Sarà dunque proprio questo, un nazionalismo eroico un po’ sui generis e di impronta umanistica, il terreno sul quale d’Annunzio si muoverà nei suoi componimenti lirici per le imprese belliche nazionali. Un atteggiamento, peraltro, sempre coerente con la propria precedente esperienza biografico-letteraria: dalle Odi navali che inneggiavano al futuro di un’Italia «grande potenza navale» a Elettra che celebrava i fasti del passato nazionale nelle figure dei suoi eroi e si consumava in una incessante deprecatio del tempo presente; dal romanzo delle Vergini delle rocce che proponeva il riscatto attraverso la figura dell’Übermensch alla tragedia di un eroe negativo come Corrado Brando, invasato Ulisside che interpretava, nello slancio esplorativo, la volontà d’evasione “esotica” della cultura occidentale. Come in tutte le prose di guerra, l’idea dannunziana era quella della rinascita in senso morale e politico della Patria. Italia celebrata come madre di una Stirpe superiore dal «nobile sangue latino», per la quale si richiedeva un nuovo modo di essere, ricalcato sugli esempi di un passato più o meno remoto, sganciata da un presente sentenziato come basso e vile.
2. Il nucleo tematico e la struttura
Per il titolo primitivo di Asterope, d’Annunzio poteva attingere dalla tradizione classica. Figlia di Atlante e dell’oceanina Pleione, Asterope sposò Marte e per questo coerentemente sovrasta nel titolo i testi di argomento bellico. L’approdo al titolo rematico di Canti, inserito nel ciclo delle Laudi del cielo, del mare, della terra e degli eroi, a sua volta definitorio del genere, crea un cortocircuito con altre parti dei libri precedenti, dove il segno connotativo è quello dell’eroismo.
Pur considerati nella loro forma raccogliticcia di testi composti a distanza di anni, i Canti della guerra latina assolvono nella raccolta a un disegno organico, a una struttura idealmente preordinata tra autobiografia e storia, tra realtà e mito, ora sostanzialmente mito dell’azione. E non solo o non tanto per la loro tematica comune (l’impresa bellica per la patria in armi), ma per la loro storia interna che fa di questo libro la trascrizione finale del percorso meta-poetico, iniziato da d’Annunzio con il primo libro di Maia.
La scelta fondante e universale che ispira tutti questi componimenti nasce dalla necessità di una più immediata e diretta comunicazione tra le varie anime del poeta tribuno e soldato e il suo pubblico.
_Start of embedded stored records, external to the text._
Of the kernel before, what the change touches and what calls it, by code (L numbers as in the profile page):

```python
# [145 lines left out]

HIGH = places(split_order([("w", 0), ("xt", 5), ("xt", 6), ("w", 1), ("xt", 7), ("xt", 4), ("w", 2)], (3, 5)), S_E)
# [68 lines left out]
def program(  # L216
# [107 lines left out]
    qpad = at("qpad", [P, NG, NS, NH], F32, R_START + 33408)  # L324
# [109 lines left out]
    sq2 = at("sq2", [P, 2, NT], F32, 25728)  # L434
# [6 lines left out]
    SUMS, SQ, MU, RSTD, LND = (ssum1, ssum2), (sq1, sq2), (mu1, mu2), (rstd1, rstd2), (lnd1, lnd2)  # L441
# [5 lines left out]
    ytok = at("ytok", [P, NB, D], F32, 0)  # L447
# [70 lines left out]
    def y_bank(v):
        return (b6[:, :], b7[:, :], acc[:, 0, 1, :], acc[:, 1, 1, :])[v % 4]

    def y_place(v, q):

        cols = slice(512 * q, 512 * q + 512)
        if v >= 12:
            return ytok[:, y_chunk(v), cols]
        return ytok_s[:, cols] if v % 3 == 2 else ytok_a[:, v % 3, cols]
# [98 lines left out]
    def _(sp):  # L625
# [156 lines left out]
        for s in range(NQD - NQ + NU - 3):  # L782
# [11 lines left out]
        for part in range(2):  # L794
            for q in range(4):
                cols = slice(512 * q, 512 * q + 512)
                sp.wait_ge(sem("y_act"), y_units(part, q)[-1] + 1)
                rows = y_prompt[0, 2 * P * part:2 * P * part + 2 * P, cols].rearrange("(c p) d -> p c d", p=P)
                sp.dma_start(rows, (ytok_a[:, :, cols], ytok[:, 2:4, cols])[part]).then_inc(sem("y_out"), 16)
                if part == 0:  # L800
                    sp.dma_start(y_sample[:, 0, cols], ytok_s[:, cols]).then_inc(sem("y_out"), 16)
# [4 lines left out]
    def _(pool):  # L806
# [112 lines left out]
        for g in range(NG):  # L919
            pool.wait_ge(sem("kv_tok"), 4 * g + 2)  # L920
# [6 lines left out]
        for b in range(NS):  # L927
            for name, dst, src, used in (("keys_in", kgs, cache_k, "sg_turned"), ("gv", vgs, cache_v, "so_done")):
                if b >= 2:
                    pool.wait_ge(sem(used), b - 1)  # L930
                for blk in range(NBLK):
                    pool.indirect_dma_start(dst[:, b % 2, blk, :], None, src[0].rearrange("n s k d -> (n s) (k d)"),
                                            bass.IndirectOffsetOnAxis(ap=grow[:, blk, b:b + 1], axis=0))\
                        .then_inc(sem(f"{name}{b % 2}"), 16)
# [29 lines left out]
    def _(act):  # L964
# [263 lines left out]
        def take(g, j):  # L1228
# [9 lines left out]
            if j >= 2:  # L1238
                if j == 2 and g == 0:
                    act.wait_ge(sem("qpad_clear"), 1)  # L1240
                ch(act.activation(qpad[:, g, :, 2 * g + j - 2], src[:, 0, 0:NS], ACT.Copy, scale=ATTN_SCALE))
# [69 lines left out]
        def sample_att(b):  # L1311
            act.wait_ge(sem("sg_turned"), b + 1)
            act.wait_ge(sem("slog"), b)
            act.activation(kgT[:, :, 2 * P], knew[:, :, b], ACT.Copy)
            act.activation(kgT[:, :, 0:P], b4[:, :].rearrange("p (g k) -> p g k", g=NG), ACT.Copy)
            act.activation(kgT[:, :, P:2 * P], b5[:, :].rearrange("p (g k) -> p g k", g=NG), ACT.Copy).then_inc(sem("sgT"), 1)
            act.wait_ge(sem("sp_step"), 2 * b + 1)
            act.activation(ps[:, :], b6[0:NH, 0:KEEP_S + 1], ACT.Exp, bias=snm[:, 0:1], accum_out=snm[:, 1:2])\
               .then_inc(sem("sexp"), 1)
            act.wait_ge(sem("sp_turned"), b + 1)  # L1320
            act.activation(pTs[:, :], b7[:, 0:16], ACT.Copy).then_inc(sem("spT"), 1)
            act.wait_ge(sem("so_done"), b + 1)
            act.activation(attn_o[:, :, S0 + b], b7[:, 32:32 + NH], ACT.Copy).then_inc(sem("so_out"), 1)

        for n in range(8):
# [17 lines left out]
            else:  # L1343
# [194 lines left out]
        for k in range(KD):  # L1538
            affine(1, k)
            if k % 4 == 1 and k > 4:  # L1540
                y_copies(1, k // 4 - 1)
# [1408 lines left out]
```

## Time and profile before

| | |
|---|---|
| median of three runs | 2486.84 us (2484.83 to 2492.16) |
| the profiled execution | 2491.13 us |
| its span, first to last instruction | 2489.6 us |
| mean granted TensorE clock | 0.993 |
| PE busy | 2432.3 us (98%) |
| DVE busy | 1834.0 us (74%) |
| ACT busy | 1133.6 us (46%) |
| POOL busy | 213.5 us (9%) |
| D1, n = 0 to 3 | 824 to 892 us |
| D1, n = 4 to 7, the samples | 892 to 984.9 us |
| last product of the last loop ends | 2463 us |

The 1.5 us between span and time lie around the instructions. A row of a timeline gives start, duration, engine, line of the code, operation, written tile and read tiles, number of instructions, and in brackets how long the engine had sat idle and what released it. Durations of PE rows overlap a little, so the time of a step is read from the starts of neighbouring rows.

Si rafforza l’idea dannunziana di una nuova ecumene, diffusa nell’emergenza della guerra vissuta, e propagata tra i combattenti della trincea con le parole di un’esperienza religiosa collettiva.
I Canti, nello specifico, sono testi inneggianti all’interventismo e alla «guerra santa e giusta» che l’Italia, dopo qualche perplessità, si stava accingendo a combattere. In tal senso, l’ultimo componimento della raccolta Il cantico per l’ottava della vittoria, composto tra il 3 e l’11 novembre 1918, cioè a guerra appena conclusa, assolve a una funzione di suggello politico-ideologico riassumendo e proiettando nel futuro rinnovato dell’impresa bellico-mistica i grandi temi dei due ultimi libri dedicati alla guerra. Partendo dal Canto augurale per la nazione eletta, testo conclusivo di Elettra, passando attraverso L’ultima canzone di Merope si arriva al Cantico per l’ottava della vittoria che avrebbe dovuto titolarsi (secondo gli autografi) “Preghiera per me stesso”. In questo ideale percorso di poetica Ringerzählung, d’Annunzio assume il ruolo di vate dei destini patri.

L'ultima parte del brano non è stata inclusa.